Advances in genetic methods for methane oxidizers have made possible the use of these organisms as hosts for production of recombinant and heterologous proteins, including β-glucuronidase and genetically engineered monooxygenases. Recently DuPont reported the engineering of Methylomonas sp. to produce the carotenoid astaxanthin, providing proof-of-concept for metabolic engineering of methanotrophs to synthesize new small-molecule products.

10 Research Needs

Improved genetic systems for methanotrophs such as Ms. trichosporium and Mc. capsulatus, together with a high activity homologous expression system for methanotrophs, will almost certainly allow metabolic engineering of methanotrophs thus facilitating their considerable biotechnological potential. Structure-function studies on the sMMO will reveal more about the active site of this remarkable enzyme and mutagenesis will enable its catalytic utility to be extended for the production of chiral alcohols and epoxides and degradation of larger aromatic compounds, particularly polyaromatic hydrocarbons. Another objective should be the expression of high-value heterologous proteins during the production of single cell protein, thereby increasing the economic viability of large scale bacterial fermentations during growth on methane. Isolation and characterization of new methanotrophs that can, for example, grow at high or low temperatures, more extreme pH values and which have solvent resistance may improve the potential use of methanotrophs in bioremediation applications.

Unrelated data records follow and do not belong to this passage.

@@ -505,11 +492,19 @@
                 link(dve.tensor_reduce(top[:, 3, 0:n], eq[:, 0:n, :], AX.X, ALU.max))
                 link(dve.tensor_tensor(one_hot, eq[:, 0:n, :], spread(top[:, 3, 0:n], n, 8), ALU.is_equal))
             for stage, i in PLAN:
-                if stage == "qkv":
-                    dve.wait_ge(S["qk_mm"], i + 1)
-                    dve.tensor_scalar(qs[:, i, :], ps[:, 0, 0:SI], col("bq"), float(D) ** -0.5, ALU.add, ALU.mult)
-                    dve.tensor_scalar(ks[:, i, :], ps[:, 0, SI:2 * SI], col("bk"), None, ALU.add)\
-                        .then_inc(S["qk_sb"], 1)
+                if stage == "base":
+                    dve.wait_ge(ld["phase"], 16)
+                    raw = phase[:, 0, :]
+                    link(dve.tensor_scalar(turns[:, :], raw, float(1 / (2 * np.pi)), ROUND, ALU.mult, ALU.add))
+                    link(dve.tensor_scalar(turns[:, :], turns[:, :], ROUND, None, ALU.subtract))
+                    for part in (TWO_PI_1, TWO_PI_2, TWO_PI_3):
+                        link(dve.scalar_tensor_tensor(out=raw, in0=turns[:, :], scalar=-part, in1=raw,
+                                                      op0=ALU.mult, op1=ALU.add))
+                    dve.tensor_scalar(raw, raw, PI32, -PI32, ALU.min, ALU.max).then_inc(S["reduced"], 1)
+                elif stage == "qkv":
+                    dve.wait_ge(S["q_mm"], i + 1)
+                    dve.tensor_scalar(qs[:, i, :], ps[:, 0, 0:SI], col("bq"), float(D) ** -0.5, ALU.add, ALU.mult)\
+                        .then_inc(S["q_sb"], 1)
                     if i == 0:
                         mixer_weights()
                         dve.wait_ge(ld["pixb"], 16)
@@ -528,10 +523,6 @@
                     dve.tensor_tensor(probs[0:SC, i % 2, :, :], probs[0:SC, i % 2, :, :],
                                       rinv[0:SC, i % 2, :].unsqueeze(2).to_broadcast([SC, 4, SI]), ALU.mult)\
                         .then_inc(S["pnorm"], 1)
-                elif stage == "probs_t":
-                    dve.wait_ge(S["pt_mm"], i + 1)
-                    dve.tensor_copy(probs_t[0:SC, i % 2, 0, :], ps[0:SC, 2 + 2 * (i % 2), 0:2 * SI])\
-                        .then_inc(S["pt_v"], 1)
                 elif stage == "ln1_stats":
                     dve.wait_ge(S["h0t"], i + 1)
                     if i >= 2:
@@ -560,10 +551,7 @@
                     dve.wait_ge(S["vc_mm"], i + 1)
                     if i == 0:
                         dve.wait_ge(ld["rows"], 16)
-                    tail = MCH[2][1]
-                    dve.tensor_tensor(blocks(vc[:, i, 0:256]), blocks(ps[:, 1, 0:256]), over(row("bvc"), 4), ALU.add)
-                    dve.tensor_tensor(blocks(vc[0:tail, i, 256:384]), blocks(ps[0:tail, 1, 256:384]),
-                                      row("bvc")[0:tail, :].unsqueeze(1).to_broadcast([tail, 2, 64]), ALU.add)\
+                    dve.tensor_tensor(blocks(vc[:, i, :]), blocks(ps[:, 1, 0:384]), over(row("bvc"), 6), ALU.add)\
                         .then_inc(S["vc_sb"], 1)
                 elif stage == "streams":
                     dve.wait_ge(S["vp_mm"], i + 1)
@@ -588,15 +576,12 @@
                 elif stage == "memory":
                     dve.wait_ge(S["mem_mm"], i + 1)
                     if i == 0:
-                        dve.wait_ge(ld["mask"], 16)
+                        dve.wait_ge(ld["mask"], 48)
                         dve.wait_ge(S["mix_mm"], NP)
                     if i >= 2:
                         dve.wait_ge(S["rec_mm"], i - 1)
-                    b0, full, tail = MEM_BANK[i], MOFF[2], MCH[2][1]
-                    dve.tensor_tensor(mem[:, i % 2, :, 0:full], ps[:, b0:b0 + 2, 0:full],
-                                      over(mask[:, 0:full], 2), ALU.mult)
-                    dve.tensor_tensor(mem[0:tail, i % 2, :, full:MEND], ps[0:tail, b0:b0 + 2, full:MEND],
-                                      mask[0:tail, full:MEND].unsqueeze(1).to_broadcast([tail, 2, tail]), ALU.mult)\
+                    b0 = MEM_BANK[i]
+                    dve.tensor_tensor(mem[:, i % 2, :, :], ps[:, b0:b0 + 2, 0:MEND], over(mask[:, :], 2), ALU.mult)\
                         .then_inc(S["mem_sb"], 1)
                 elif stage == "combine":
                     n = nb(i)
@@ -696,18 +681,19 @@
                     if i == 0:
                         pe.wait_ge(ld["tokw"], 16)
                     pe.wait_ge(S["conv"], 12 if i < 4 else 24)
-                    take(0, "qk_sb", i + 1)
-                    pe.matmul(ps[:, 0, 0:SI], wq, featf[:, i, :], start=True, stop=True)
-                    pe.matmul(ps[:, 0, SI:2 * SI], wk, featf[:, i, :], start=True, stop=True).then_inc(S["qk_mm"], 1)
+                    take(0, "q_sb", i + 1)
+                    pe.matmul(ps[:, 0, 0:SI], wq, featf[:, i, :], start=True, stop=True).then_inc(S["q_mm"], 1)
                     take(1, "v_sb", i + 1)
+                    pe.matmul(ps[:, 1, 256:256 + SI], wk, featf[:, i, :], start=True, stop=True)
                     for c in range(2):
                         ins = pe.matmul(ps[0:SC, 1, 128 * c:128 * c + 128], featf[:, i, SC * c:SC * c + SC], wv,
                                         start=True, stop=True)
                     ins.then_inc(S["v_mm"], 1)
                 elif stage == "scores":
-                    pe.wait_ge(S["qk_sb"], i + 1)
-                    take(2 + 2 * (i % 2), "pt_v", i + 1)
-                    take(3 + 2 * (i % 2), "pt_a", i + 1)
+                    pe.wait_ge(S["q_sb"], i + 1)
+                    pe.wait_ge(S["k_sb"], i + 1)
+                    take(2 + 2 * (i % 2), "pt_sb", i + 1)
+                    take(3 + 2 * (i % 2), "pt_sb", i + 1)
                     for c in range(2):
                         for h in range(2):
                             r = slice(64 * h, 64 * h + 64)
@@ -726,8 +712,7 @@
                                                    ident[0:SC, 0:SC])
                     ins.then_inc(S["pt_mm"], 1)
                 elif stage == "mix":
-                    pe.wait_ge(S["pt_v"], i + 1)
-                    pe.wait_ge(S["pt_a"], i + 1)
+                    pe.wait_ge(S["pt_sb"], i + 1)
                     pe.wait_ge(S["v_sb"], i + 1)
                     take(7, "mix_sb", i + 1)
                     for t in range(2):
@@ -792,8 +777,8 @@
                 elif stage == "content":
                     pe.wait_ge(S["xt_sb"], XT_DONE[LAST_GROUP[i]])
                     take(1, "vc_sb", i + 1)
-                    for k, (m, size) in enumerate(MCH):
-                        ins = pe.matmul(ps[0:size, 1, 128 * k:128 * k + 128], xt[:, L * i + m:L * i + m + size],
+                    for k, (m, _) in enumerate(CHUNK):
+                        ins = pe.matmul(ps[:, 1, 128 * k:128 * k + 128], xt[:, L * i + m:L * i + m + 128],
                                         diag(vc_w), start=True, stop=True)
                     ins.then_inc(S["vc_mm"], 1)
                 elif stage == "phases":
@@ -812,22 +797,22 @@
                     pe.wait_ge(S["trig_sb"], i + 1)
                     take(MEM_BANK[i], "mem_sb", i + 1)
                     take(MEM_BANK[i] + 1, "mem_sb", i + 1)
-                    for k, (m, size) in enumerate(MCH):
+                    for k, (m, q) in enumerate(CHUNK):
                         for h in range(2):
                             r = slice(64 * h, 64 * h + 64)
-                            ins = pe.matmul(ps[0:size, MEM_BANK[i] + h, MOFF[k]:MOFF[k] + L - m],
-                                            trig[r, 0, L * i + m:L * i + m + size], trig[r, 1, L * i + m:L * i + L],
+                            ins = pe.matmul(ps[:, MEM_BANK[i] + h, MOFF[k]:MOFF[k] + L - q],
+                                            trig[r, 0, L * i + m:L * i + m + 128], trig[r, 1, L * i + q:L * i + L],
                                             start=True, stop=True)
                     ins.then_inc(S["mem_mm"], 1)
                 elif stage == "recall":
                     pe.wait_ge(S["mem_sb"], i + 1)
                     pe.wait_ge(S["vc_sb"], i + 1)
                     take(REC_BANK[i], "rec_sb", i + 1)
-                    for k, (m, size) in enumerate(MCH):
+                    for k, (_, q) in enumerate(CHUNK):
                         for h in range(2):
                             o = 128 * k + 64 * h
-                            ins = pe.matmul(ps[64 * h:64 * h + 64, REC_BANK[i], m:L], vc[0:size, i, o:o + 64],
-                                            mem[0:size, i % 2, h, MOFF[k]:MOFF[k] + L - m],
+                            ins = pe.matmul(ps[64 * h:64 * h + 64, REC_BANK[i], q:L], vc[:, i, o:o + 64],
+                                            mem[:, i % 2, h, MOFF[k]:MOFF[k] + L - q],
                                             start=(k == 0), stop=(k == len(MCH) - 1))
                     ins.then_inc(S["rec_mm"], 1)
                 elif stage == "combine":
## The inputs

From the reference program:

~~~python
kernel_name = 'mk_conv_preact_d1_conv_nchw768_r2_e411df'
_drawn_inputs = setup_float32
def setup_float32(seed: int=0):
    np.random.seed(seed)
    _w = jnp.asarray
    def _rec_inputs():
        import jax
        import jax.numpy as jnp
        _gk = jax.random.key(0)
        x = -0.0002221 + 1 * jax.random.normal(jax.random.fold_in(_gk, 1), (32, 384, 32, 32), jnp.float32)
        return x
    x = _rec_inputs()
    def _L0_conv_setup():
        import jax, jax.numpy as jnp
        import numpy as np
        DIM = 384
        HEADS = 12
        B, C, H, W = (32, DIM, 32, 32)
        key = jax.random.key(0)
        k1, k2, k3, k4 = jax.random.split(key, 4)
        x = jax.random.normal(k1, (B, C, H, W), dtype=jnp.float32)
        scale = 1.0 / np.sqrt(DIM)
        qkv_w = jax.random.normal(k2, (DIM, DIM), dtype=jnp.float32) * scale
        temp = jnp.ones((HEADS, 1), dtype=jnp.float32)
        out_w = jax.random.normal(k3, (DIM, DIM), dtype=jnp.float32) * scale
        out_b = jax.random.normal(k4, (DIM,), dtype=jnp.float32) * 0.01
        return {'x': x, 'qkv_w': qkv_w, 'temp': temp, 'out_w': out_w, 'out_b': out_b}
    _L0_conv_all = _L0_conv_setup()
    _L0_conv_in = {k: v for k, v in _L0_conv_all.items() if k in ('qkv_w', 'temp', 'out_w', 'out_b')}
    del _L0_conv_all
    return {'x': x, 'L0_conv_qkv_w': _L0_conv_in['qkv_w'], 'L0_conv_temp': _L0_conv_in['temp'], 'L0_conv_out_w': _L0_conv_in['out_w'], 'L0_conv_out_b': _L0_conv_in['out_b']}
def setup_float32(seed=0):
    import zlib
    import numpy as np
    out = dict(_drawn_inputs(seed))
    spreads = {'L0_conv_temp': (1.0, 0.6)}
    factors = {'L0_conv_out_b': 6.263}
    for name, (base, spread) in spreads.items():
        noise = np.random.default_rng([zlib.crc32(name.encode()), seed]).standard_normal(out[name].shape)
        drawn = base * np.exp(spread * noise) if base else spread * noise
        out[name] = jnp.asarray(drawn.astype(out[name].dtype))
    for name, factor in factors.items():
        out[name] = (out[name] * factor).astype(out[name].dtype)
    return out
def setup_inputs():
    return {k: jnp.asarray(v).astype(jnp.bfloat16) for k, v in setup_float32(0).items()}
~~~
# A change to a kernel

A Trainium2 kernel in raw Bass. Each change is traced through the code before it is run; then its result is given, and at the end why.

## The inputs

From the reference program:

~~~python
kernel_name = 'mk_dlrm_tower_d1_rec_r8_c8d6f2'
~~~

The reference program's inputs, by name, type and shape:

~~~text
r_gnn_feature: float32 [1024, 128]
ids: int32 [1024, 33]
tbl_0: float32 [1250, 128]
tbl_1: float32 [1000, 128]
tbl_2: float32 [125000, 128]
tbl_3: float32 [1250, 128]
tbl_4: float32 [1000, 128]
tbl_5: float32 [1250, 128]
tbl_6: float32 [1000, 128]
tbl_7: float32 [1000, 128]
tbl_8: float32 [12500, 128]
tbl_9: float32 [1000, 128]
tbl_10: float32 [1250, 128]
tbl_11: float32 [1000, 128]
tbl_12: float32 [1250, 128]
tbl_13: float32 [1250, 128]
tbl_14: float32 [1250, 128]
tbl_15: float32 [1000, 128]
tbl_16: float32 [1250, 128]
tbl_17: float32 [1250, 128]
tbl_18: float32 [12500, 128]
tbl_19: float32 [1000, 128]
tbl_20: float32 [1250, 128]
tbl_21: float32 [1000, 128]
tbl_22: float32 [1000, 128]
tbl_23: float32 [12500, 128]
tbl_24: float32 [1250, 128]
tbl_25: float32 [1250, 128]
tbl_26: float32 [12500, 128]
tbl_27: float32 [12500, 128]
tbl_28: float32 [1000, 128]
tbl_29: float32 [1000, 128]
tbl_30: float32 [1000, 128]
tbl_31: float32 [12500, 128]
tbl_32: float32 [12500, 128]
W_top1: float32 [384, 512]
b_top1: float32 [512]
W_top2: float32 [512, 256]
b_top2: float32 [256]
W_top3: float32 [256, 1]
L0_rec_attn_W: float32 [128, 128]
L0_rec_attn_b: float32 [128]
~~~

Another much neglected area of research on methanotrophs is the study of membrane biogenesis. Despite their observation over 40 years ago, there is still much debate as to the exact function of these membranes and they provide an excellent subject for future study. The obligate versus facultative nature of methanotrophs can also be addressed more systematically through postgenomics as can the pathways of formaldehyde assimilation and dissimilation. Proteomic analyses of Methylococcus capsulatus (Bath) have been carried out; these and future genomic studies will provide a wealth of information for studying the regulation of methane oxidation and may provide insights into how methane oxidation is regulated under differing environmental conditions. Future postgenomic studies, using genome sequence information as a blueprint for hypothesis testing, will undoubtedly lead to further advances in our knowledge of the biology of these fascinating bacteria and allow further exploitation in biotechnology.